We can compare RabbitMQ to postal company, which is an organization made not only from post offices, but the whole infrastructure used to transfer messages from one place to another, from the sender to the recipient.
In RabbitMQ the sender is called producer, the recipient is called consumer, and mentioned postal company we can refer to message queue.
As a message we can use any string of characters, so it can be data in JSON format, files encoded in base64 form, simple text messages, or single lines of text, e.g. server or an application logs.
RabbitMQ server collects messages and – depending on the type of queue, as well as its configuration – it can: wait for their recipient(s) to appear, send tagged messages to the right consumers only, or even reject them if no one comes for them.

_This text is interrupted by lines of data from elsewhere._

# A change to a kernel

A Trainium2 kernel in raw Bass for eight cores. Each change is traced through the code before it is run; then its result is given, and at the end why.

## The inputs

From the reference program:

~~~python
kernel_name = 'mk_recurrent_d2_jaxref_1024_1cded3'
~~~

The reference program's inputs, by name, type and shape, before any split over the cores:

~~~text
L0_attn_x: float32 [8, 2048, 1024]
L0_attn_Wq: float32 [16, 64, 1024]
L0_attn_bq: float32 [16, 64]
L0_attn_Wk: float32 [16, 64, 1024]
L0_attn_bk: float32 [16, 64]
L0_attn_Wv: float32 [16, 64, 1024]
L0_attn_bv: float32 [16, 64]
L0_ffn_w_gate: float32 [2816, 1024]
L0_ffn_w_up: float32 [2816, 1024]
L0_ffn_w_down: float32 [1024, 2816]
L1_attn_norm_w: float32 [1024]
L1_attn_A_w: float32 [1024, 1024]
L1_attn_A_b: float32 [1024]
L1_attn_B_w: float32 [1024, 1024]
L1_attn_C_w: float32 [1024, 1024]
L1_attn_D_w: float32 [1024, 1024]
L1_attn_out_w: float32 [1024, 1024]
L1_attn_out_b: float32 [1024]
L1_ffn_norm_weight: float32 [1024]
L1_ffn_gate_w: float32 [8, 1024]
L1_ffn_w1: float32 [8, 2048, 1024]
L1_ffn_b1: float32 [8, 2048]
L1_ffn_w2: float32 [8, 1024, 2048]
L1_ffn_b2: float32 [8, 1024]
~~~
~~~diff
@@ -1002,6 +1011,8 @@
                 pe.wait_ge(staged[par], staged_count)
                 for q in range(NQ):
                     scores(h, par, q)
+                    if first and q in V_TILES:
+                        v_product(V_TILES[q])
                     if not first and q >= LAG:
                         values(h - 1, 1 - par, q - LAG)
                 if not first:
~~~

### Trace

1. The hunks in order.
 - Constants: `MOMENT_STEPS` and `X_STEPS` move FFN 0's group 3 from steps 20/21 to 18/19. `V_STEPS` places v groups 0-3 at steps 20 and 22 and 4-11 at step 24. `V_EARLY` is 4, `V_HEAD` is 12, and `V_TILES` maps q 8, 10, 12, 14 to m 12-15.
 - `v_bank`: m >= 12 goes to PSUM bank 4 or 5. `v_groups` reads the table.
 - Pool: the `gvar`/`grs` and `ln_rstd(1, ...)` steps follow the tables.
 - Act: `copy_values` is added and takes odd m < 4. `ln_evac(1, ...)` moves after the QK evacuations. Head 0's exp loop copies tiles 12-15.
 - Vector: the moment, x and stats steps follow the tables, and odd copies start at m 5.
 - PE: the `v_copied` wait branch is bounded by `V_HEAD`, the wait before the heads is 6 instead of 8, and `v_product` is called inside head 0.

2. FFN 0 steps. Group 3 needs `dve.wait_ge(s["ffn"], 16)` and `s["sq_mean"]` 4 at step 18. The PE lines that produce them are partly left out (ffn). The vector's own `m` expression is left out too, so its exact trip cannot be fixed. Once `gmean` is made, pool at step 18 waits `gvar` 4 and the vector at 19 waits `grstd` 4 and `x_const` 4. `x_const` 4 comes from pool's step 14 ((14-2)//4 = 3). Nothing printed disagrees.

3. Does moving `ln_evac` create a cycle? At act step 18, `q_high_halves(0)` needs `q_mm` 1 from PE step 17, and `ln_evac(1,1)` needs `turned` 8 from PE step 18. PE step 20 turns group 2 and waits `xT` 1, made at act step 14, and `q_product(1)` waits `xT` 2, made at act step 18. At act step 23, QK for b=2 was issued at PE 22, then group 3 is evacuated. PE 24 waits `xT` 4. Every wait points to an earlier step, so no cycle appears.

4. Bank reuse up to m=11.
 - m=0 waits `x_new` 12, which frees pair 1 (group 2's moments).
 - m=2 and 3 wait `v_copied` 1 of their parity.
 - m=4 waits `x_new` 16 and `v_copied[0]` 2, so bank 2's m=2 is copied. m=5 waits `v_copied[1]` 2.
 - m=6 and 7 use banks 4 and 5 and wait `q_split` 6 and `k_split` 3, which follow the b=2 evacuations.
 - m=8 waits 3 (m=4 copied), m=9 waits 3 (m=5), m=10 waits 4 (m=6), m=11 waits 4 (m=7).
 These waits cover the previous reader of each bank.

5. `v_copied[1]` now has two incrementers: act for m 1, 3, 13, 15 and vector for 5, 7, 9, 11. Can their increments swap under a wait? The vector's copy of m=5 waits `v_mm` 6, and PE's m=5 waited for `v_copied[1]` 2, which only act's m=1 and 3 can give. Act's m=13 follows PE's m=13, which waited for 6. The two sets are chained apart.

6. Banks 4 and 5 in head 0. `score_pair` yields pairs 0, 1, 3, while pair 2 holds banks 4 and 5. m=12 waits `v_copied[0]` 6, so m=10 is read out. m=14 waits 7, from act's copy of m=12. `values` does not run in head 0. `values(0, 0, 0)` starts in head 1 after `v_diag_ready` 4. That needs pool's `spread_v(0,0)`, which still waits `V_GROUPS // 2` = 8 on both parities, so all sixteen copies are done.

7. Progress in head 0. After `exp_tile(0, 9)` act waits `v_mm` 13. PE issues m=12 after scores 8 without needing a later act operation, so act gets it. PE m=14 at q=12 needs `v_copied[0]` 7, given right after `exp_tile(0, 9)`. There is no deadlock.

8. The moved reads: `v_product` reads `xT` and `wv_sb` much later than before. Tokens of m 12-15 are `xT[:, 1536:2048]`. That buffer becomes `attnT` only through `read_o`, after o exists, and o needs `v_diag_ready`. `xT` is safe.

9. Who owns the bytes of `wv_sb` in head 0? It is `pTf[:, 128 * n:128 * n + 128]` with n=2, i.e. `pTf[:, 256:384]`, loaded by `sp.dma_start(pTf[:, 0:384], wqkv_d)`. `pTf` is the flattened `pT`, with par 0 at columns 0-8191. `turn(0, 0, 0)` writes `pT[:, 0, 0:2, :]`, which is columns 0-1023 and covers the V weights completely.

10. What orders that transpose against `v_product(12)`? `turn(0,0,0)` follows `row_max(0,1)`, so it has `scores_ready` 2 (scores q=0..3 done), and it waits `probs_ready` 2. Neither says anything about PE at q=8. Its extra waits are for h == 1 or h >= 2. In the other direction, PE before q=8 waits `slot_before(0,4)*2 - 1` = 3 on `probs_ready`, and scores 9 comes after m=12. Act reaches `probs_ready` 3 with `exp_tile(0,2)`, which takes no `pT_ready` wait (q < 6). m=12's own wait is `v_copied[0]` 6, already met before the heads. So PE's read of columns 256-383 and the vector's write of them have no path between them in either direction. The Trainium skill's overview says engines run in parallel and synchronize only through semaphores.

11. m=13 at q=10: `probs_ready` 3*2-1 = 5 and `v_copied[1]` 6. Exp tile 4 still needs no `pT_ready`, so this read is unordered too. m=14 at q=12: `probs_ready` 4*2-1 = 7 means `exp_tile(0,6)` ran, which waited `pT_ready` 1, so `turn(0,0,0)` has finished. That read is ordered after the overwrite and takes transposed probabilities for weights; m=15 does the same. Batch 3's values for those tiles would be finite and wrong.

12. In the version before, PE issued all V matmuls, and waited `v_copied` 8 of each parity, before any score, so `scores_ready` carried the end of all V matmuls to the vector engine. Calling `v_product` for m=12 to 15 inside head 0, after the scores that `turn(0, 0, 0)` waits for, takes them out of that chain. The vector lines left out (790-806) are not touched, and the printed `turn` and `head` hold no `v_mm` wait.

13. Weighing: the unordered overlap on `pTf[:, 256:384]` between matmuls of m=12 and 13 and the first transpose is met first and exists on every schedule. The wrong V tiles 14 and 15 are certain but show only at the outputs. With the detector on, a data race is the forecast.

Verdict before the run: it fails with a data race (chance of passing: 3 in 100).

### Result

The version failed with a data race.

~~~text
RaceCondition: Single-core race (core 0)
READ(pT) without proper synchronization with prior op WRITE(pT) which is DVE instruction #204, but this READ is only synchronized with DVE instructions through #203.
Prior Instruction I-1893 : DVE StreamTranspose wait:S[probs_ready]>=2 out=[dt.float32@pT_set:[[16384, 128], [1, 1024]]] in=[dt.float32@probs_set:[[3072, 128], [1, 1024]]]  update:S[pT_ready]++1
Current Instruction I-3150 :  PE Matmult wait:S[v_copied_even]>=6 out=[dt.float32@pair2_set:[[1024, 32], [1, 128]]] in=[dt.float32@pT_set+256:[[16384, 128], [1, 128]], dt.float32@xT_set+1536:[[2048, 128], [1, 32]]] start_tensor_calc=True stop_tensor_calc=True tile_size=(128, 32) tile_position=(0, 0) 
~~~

RabbitMQ is an open source message broker, written in Erlang language, which was designed for concurrent applications running in a distributed environment, where such features as scalability, fault tolerance and long-lasting work with a large number of threads are particularly important. Erlang was created at Ericsson in the 1980s by Joe Armstrong and is used to a large extent in telecommunication applications.
RabbitMQ implements the Advanced Message Queuing Protocol (abbreviated as AMQP) which is an open standard describing the application layer protocol for Message-Oriented Middleware (MOM). Our message courier supports both AMQP versions 0-8-x, 0-9-x (0-9-1) and AMQP 1.0, which is significantly different from the 0-9-1 version, from which it is much more extended.
RabbitMQ natively works with the AMQP 0-8-x / 0-9-x protocol, while the other protocols are supported in the form of plugins.